For a moment, silence weighed on us both. Finally, I spread my hands out before her. “What can I do for you, Mrs.…”

“Lockerby,” she reminded me, reaching for the package. She slid it toward me. “I wanted to give you this. It’s been in my parents’ attic for years, and when they finally sold the house a couple of months ago, I found it in one of the boxes they sent me. Daniel was very proud of it, and it just didn’t feel right to throw his painting away.”

“A painting?” I asked.

“He told me once that painting it had been one of the most important things he ever did.”

It was hard for me to grasp her meaning. “You’re saying that Daniel painted something?”

She nodded. “In Tennessee. He told me that he painted it while living at the group home. An artist who volunteered there helped him with it.”

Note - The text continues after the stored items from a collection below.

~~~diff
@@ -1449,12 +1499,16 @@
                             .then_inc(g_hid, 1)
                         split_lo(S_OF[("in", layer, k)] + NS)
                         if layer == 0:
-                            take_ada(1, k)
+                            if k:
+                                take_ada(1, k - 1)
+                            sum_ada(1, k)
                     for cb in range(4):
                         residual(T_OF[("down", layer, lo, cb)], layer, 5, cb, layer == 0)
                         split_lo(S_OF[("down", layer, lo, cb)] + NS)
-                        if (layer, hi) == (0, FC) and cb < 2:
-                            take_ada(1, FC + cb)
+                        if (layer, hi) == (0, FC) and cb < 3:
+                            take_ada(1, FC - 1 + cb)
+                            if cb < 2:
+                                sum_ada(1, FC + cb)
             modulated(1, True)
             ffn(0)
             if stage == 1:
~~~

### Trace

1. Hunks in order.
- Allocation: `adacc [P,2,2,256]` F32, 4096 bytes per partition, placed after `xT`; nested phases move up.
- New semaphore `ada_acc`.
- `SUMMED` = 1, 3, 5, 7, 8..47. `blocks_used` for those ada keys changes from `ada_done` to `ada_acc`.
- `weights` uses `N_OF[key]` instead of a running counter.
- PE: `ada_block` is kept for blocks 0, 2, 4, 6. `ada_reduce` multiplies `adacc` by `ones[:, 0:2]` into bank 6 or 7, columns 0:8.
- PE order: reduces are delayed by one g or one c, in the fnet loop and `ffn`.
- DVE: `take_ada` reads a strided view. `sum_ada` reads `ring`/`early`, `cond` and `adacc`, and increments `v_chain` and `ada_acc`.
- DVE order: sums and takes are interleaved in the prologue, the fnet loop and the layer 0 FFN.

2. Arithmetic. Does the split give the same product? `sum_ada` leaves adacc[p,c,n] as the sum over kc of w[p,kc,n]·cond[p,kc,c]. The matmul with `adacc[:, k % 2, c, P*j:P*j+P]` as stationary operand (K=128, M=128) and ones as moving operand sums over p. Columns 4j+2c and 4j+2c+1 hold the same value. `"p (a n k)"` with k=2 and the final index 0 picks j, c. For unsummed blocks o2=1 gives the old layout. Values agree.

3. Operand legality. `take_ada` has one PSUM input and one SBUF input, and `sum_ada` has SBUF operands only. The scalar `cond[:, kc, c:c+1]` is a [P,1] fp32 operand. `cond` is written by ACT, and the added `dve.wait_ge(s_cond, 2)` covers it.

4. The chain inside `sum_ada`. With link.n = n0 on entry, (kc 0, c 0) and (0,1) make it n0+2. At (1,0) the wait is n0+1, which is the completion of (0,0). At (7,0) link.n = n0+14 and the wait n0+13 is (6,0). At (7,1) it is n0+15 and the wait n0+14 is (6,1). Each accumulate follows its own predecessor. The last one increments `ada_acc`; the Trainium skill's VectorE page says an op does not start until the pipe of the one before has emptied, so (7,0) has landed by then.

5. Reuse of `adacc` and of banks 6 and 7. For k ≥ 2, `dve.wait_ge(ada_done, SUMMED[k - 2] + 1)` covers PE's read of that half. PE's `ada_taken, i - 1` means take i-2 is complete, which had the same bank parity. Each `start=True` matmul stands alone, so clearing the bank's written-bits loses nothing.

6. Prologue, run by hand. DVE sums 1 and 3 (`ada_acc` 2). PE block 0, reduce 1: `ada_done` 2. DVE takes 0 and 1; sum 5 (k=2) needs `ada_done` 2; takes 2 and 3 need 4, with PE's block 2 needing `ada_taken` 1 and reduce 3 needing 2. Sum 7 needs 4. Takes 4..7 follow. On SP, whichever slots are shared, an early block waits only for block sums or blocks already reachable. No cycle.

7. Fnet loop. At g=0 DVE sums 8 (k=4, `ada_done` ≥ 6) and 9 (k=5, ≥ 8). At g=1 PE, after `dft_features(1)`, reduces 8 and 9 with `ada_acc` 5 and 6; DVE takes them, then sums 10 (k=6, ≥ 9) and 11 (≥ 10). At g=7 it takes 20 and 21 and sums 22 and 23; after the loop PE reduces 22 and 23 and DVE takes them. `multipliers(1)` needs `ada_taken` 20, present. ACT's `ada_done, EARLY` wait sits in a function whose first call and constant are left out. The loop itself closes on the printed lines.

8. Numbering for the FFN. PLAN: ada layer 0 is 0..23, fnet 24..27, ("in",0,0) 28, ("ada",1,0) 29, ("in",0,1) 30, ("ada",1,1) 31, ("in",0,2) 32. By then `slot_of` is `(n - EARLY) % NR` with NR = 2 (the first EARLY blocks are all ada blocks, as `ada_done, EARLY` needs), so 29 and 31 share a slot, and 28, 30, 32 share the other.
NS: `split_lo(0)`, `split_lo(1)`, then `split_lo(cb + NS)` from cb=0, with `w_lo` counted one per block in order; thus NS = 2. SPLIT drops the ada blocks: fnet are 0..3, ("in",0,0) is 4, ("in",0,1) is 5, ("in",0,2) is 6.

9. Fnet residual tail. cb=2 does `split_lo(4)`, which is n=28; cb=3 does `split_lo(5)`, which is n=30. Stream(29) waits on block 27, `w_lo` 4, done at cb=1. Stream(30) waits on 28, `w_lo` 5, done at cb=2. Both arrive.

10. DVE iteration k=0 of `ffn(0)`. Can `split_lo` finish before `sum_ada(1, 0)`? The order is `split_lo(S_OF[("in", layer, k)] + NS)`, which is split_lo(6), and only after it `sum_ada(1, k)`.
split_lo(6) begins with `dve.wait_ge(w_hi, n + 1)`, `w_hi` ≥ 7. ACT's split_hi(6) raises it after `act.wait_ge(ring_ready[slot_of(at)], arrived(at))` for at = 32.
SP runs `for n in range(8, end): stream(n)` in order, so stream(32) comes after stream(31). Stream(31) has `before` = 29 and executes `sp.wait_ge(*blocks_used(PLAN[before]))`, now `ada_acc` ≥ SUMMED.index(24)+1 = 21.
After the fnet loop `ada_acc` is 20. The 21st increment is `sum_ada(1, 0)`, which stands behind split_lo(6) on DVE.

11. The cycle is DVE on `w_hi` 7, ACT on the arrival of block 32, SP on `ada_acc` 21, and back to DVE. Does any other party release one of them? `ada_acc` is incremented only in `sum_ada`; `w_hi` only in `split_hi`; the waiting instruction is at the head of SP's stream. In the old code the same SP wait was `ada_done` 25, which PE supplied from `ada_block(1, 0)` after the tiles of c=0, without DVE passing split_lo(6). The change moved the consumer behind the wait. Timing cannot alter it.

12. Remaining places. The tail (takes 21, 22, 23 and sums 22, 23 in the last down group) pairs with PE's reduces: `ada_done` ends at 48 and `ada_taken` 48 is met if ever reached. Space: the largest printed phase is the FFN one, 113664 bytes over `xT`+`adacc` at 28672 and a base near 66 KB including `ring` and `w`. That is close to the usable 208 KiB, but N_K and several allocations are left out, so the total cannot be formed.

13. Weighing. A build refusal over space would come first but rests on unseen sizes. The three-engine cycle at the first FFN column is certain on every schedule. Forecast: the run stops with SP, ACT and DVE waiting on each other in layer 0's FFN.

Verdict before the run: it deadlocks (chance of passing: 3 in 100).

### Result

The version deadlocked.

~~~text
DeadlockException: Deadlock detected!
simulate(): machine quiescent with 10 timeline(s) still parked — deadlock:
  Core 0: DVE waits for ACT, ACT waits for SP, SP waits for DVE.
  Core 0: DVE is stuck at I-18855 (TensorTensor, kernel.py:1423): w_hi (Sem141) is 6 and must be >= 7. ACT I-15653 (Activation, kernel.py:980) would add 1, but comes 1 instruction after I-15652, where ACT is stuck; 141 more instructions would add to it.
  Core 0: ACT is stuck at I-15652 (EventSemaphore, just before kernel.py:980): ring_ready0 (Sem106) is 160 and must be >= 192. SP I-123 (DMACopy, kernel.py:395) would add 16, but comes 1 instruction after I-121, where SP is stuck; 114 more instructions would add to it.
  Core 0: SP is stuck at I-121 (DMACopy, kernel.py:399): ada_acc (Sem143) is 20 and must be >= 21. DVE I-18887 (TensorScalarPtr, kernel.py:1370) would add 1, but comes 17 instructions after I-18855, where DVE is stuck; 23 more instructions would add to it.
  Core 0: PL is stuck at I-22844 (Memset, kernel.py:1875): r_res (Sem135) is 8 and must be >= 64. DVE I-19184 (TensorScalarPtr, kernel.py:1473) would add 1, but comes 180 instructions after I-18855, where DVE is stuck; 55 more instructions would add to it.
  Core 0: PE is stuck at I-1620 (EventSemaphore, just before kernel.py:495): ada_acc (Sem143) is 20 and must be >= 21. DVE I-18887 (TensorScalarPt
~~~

“Please,” I said, suddenly raising my hand. “I don’t understand any of this. Can you just start at the beginning and tell me about Daniel? My wife always wondered what happened to him.”

She hesitated. “I’m not sure how much I can really tell you. I didn’t meet him until we were in college, and he never talked much about his past. It’s been a long time.”

I stayed quiet, willing her to continue. She seemed to be searching for the right words, picking at a loose thread in the hem of her blouse. “All I know is the little he did tell me,” she began. “He said his parents had died and that he lived with his stepbrother and his wife somewhere around here, but they lost the farm and ended up moving to Knoxville, Tennessee. The three of them lived in their pickup truck for a while, but then the stepbrother got arrested for something and Daniel ended up in a group home. He lived there and did well enough in school to earn an academic scholarship to the University of Tennessee… we started dating when we were seniors, both majoring in international relations. Anyway, a few months after graduation, before we headed off to the Peace Corps, we got married. That’s really all I know. Like I said, he didn’t talk much about his past – it sounded like a difficult childhood and I think it was painful for him to relive it.”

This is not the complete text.